Even as it moves to end the policy of “strategic ambiguity” and declares that the US would go to war with China over Taiwan, the US is shifting toward ending the “one-China policy,” according to which it is the US position that Taiwan is part of China.
On Tuesday, the US House of Representatives passed the Taiwan Assurance Implementation Act, which formally tasks the State Department to “identify opportunities to lift any remaining self-imposed limitations on U.S.-Taiwan engagement and articulate a plan to do so.”

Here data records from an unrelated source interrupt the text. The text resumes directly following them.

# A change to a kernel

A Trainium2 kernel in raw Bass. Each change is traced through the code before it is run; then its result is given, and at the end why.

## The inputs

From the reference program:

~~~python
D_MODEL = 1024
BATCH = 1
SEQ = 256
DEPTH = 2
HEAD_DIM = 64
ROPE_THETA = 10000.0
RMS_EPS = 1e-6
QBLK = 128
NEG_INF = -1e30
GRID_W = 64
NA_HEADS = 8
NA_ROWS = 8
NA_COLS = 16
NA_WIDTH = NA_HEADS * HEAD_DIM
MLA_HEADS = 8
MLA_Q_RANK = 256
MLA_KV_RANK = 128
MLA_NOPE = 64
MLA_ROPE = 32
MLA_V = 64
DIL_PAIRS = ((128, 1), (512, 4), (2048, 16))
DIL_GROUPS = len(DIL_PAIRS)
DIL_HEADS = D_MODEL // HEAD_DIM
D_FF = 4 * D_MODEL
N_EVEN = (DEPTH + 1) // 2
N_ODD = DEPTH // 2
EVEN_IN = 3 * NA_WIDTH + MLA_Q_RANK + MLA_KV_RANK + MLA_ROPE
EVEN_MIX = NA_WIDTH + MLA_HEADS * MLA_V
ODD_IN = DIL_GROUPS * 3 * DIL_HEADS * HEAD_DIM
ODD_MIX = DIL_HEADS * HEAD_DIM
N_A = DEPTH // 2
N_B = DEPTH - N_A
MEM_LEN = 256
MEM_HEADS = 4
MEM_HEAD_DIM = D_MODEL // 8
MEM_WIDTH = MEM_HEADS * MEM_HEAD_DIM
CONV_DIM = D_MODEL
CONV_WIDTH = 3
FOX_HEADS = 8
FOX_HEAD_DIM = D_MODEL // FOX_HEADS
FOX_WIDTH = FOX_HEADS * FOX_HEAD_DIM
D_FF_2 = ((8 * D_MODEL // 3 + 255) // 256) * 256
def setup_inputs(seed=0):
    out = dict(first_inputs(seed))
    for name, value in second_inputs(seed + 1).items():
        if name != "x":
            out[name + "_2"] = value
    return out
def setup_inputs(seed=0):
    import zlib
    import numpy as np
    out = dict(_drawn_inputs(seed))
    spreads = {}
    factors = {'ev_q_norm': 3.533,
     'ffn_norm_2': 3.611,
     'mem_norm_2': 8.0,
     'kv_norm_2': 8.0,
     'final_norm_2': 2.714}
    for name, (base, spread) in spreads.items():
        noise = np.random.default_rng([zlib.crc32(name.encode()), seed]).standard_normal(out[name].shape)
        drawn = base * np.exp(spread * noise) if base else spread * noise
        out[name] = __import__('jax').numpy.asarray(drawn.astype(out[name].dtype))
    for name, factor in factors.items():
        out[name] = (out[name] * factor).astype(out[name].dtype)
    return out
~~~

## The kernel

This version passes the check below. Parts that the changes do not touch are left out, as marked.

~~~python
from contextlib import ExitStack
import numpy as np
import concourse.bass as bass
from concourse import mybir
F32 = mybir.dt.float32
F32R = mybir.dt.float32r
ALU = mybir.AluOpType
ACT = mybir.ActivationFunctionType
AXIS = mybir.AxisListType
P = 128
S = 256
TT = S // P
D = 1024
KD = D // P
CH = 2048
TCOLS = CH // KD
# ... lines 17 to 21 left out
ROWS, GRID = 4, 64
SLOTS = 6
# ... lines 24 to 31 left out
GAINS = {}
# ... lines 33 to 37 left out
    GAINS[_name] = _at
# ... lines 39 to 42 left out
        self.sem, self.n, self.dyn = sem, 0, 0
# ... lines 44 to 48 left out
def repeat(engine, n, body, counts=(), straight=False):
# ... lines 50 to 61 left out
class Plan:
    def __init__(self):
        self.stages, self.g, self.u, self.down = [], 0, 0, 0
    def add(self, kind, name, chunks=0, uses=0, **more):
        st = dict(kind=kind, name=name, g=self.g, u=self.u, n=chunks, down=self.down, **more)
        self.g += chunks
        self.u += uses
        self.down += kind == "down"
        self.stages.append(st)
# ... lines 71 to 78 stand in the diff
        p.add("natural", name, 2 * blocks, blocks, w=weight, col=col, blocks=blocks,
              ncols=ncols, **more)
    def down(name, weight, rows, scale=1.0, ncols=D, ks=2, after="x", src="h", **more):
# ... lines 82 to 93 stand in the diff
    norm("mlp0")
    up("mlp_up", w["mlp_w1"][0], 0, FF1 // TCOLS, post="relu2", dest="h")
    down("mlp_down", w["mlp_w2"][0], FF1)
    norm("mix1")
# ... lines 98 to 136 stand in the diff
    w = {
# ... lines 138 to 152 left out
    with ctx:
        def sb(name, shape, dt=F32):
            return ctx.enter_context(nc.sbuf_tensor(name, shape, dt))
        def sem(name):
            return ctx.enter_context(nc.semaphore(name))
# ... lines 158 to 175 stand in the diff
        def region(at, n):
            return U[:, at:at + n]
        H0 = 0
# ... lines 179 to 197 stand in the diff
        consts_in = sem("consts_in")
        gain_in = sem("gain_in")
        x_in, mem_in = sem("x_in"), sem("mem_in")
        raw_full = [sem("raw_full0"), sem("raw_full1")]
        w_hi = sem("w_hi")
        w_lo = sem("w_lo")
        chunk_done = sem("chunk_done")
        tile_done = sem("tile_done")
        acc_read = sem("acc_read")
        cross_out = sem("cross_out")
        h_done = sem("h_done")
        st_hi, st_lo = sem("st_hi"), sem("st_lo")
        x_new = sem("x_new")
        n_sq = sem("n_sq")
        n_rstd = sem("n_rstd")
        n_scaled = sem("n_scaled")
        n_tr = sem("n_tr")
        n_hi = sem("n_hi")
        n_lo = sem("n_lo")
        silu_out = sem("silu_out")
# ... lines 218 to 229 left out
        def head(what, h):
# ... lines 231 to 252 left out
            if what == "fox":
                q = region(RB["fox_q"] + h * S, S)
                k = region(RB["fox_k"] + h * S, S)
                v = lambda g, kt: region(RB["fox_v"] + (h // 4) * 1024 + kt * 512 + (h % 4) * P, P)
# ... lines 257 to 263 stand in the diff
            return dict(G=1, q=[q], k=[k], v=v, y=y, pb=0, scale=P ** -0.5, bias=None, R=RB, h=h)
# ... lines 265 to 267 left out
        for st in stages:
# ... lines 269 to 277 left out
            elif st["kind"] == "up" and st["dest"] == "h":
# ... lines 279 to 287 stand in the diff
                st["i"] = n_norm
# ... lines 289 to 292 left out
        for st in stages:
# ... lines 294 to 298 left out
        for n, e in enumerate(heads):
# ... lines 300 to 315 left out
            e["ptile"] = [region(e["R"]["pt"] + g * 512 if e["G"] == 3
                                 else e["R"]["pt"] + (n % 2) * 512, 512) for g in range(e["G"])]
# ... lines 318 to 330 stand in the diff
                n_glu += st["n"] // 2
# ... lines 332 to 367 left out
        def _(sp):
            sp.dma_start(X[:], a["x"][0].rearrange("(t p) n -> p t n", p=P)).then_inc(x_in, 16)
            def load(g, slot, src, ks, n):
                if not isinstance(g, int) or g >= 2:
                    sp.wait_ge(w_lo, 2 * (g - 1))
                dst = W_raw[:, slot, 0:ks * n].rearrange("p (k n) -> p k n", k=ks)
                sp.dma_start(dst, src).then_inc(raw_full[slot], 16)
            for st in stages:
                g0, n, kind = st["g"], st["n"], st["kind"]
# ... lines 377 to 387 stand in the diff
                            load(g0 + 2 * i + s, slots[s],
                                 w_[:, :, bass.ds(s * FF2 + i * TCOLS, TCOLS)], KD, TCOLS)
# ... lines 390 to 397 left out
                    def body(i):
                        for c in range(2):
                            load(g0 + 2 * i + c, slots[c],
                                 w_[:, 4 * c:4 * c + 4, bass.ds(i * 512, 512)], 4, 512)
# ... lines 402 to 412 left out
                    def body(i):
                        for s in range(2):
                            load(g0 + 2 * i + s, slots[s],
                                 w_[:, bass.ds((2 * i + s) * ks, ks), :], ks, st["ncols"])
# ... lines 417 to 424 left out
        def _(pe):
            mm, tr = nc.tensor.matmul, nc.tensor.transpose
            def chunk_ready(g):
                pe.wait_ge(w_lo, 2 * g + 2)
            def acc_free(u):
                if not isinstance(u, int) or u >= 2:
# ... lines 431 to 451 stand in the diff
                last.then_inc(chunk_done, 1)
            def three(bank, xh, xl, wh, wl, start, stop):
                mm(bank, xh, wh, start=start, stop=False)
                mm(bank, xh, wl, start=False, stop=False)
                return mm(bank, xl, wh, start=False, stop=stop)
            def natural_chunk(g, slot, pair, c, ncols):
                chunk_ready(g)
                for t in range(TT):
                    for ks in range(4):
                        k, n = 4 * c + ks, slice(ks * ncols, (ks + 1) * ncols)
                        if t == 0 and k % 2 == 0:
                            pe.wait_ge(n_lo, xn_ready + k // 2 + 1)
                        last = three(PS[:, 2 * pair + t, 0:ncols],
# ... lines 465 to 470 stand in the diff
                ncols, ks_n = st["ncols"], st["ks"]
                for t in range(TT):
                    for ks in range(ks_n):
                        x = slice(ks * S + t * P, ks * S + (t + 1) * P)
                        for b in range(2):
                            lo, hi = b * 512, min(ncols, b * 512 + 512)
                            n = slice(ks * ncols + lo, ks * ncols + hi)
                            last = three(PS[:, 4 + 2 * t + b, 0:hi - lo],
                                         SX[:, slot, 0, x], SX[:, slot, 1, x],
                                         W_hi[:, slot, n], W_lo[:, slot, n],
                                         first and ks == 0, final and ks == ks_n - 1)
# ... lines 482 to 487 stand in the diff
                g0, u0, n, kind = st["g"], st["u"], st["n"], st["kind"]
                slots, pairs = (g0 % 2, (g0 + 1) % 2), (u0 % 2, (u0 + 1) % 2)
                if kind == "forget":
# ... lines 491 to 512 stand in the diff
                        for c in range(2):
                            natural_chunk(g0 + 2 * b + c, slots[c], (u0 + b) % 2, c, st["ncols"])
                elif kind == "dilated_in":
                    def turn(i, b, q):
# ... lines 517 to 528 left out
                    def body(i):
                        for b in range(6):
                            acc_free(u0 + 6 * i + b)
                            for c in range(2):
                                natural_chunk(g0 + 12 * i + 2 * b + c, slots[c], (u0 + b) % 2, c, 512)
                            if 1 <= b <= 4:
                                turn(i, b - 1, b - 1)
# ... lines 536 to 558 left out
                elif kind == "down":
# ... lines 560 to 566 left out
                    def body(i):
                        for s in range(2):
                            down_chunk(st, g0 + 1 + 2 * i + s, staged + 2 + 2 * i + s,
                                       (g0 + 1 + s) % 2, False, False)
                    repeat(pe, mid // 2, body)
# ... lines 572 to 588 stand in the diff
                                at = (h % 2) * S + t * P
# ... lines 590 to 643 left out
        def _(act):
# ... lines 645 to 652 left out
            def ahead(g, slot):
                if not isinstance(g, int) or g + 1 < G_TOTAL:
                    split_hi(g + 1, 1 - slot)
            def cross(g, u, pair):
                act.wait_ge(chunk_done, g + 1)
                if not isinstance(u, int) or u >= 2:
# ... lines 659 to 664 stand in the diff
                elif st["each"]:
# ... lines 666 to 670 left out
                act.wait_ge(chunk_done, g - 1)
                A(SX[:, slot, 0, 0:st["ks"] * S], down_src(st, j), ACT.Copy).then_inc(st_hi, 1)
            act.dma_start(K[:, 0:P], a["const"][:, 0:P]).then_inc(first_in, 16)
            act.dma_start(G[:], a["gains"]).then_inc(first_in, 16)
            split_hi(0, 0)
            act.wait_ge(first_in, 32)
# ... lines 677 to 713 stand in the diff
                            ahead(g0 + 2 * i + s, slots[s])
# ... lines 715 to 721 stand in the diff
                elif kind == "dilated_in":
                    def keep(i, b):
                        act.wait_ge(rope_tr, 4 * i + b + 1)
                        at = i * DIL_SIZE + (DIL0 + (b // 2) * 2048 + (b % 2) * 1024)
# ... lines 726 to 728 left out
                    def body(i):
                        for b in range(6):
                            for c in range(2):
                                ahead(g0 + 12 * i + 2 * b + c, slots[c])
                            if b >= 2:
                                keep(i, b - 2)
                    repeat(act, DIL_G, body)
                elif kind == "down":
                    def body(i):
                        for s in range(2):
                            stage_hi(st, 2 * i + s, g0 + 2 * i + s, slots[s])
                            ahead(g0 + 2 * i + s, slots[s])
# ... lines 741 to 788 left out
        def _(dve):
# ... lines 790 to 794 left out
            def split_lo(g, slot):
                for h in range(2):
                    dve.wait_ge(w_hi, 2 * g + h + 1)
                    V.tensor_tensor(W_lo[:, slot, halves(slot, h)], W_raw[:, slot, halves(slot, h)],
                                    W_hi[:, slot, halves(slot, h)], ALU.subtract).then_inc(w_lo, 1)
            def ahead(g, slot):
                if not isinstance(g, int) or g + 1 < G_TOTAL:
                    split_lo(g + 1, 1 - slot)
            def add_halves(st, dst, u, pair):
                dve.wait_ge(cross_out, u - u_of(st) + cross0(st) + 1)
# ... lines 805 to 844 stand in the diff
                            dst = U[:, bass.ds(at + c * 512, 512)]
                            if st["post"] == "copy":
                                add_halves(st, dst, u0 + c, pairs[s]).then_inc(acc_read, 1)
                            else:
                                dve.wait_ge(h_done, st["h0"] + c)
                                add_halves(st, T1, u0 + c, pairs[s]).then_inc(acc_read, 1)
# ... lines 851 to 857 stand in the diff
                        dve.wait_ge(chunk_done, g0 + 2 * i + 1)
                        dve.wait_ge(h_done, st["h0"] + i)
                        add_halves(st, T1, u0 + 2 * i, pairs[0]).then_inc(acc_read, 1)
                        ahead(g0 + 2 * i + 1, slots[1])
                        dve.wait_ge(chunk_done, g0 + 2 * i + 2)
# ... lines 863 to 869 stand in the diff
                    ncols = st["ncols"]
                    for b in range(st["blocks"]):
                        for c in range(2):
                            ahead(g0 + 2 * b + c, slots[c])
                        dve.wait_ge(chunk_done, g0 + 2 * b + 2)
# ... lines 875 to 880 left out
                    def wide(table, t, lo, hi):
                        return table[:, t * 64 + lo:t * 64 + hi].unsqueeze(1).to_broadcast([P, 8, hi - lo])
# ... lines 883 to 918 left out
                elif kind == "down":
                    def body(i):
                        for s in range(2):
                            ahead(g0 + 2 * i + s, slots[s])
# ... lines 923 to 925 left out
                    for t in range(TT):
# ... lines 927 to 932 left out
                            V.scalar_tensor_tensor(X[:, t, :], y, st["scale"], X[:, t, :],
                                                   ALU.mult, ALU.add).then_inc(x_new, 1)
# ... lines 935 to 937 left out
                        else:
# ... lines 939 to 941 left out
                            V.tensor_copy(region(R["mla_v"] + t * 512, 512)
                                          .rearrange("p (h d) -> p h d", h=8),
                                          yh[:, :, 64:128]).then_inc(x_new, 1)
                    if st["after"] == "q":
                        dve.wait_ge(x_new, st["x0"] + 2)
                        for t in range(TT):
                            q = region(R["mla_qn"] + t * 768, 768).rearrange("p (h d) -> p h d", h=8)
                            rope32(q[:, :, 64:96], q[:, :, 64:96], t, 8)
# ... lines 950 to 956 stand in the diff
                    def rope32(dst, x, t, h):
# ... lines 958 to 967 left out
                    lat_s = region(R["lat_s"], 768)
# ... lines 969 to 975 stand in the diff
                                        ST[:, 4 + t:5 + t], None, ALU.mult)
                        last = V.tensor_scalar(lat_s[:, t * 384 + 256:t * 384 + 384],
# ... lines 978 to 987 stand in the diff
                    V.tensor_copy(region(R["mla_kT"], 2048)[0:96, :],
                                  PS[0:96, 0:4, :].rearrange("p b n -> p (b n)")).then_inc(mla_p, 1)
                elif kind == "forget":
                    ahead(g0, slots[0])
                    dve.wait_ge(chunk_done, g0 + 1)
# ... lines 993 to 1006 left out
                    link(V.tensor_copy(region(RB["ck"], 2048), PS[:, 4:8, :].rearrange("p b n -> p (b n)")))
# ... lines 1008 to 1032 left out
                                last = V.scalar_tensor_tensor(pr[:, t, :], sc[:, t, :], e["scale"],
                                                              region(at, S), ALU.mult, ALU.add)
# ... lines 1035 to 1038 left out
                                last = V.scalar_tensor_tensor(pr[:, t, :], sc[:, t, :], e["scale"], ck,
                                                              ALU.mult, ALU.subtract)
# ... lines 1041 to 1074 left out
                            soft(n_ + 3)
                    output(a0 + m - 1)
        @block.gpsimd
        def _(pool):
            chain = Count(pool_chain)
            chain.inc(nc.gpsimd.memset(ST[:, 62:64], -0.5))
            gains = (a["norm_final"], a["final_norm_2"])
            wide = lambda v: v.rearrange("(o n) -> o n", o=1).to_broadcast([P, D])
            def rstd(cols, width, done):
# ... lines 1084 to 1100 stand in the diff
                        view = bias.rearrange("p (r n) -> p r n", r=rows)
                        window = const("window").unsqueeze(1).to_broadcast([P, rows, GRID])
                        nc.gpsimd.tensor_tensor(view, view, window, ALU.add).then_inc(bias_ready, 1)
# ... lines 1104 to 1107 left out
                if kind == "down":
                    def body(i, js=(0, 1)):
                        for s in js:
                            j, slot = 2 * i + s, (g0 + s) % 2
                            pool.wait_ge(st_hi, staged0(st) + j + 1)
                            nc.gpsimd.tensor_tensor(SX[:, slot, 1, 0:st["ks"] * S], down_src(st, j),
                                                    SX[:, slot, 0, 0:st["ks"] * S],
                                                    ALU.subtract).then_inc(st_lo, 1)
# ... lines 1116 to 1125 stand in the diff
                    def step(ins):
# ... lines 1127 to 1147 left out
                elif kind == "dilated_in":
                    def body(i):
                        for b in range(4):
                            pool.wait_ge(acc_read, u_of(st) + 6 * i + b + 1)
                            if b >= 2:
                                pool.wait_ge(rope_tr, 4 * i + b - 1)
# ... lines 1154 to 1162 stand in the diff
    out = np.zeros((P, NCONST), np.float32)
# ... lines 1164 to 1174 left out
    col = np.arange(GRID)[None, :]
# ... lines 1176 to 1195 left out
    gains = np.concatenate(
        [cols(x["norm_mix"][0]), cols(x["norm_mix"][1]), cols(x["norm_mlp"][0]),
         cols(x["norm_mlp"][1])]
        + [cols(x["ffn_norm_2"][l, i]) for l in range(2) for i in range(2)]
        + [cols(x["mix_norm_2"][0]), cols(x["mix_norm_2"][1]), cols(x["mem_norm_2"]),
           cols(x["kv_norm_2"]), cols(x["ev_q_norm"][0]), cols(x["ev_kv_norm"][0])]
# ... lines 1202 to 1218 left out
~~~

The Chinese state newspaper Global Times cited Yang Xiyu, a senior research fellow at the China Institute of International Studies, who pointed to the essential significance of the bill: “The bill suggests that the US House intends to unilaterally change the status quo across the Straits… For the past 40 years, the US maintained only unofficial interactions with the island, but now they are looking to shift to an official one.”
The statement by the office of Republican Rep. Ann Wagner on the passage of the bill asserted that, “For decades, most senior U.S. executive branch officials, including high-ranking military officers, were banned from visiting Taiwan to appease China. Similarly, Taiwan’s top leadership could not travel to the United States.”
The act would move to overturn these restrictions. China, for its part, has repeatedly stated that the formal US recognition of Taiwan would lead to a reunification by force.
The passage of the bill takes place just one week before Taiwan President Tsai Ing-wen is scheduled to visit the United States.
As the American ruling class is openly preparing and planning for a war with China, it is simultaneously working to ensure the total control of US corporations over the internet.
In a five-hour house hearing Thursday, US members of Congress demanded the “end” of TikTok, the social media network owned by Chinese company ByteDance.
Members of Congress claimed, without substantiation, that TikTok spies on its users in the United States on behalf of the Chinese government.
“TikTok surveils us all, and the Chinese Communist Party is able to use this as a tool to manipulate America as a whole,” Rep. Cathy McMorris Rodgers, a Republican from Washington state, ranted at TikTok CEO Shou Chew in the hearing. “Your platform should be banned. I expect today you will say anything to avoid this outcome... We’re not buying it.”
Lawmakers from both parties openly demanded the banning of TikTok. “Shouldn’t a threat to U.S. security be banned?” asked Republican Rep. Ken Buck. “They do it to us. Why don’t we do it to them?”
Testifying before the committee, US Secretary of State Antony Blinken declared that TikTok “should be ended one way or another, and there are different ways of doing that.”
The Biden administration has demanded that Chinese shareholders of ByteDance sell TikTok to a US corporation.
There are two overarching goals in the crackdown on TikTok. First, the US is determined to systematically destroy China’s high-technology sector as part of its trade war with Beijing. But, more ominously, the US government is seeking to consolidate under its control all aspects of mass communication.